Yang pasti pertama, karena RDP lalu belum menyepakati opsi mana diantara tiga opsi yang dibuat KPU, meski arah pembicaraannya mengarah ke satu opsi tertentu, tapi kita gak tahu ujungnya Pemerintah akan keluarkan perpu seperri apa. Jadi, KPU sedang menyiapkan simulasi-simulasi dari masing-masing opsi.
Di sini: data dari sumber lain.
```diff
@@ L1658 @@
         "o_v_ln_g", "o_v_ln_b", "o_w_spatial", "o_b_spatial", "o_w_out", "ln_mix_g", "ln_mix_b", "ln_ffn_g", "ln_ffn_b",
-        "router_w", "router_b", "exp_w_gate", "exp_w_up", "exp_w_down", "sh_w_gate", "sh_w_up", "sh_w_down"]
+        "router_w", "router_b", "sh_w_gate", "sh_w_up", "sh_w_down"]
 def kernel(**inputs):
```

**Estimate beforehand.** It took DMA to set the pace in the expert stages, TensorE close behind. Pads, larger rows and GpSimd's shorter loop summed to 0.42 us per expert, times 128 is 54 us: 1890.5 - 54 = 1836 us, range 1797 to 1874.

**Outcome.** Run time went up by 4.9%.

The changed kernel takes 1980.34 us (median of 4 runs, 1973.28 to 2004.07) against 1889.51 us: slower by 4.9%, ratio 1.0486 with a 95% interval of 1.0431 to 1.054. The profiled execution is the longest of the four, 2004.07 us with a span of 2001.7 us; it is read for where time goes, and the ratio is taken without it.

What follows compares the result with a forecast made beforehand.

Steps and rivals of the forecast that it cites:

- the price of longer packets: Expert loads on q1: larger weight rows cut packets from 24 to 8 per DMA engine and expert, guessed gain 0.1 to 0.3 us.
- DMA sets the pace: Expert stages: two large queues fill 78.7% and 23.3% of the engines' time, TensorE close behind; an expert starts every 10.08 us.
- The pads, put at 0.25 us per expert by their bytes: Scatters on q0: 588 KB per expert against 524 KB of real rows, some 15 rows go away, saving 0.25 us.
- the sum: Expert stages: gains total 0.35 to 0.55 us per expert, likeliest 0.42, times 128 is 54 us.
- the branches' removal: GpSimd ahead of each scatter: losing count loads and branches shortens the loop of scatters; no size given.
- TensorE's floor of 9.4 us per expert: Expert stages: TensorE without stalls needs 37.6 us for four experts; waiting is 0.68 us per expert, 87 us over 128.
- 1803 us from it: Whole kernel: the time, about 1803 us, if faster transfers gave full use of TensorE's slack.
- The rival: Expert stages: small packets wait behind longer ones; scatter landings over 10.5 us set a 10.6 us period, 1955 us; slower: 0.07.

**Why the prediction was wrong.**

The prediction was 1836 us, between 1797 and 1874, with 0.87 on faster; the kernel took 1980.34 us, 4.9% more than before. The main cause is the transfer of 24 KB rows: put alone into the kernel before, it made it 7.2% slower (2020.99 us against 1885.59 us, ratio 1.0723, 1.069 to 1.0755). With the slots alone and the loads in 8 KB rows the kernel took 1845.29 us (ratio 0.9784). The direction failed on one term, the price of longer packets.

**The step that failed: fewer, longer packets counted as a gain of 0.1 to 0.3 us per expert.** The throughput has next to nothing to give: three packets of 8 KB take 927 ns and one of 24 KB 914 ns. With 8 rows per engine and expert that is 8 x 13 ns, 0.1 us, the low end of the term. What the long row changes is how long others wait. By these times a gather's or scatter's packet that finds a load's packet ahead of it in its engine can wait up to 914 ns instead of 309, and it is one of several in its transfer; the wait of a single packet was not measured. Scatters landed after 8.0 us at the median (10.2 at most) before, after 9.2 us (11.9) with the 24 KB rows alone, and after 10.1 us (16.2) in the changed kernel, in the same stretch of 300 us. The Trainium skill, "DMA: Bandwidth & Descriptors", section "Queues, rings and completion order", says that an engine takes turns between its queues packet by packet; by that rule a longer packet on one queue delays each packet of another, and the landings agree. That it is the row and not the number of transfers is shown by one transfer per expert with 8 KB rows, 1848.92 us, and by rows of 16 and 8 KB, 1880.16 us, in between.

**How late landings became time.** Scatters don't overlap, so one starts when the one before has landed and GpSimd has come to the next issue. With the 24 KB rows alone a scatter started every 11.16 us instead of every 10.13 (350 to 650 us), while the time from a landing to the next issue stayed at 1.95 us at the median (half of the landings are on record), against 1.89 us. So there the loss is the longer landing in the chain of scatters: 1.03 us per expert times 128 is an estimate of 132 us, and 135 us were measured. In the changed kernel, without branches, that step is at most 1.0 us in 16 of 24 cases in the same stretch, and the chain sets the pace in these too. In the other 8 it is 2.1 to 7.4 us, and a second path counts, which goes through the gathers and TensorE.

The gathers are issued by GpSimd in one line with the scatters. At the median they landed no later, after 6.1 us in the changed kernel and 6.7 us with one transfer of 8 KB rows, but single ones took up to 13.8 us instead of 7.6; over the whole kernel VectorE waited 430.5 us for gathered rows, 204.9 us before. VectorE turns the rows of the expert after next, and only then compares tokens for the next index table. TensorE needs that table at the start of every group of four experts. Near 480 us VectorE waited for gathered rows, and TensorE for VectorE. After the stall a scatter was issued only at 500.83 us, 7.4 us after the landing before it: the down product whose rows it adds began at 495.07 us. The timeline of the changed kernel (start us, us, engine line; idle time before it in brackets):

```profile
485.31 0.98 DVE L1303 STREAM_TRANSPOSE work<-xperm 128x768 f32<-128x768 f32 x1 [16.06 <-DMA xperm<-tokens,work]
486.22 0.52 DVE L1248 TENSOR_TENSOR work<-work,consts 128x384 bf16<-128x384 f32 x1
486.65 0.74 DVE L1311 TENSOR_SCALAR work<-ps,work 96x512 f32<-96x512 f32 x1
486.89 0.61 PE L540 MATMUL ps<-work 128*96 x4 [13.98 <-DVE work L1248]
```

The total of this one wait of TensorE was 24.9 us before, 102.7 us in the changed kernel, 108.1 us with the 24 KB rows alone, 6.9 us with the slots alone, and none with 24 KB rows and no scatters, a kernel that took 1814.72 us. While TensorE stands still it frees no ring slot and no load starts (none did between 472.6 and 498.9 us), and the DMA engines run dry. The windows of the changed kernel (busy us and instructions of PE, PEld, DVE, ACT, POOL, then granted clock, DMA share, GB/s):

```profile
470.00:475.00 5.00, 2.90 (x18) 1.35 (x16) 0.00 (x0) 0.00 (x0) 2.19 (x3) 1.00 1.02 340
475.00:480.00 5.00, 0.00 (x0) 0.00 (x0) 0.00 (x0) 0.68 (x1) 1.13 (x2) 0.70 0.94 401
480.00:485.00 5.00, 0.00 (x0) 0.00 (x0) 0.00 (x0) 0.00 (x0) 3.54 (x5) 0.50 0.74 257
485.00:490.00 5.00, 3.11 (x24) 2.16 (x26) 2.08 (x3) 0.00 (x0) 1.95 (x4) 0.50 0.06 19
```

Hari Jumat kita akan melakukan pembahasan simulasi. Misal, opsi pertama, misalnya tahapan dimulai bulan Juni, maka bagaimana teknis tahapan awal lanjutan itu. Misal, verifikasi faktual calon perseorangan, kemudian coklit (pencocokan dan penelitian), apakah bisa dilakukan penyesuaian untuk memperkecil peluang kontak langsung antara petugas kami dengan publik.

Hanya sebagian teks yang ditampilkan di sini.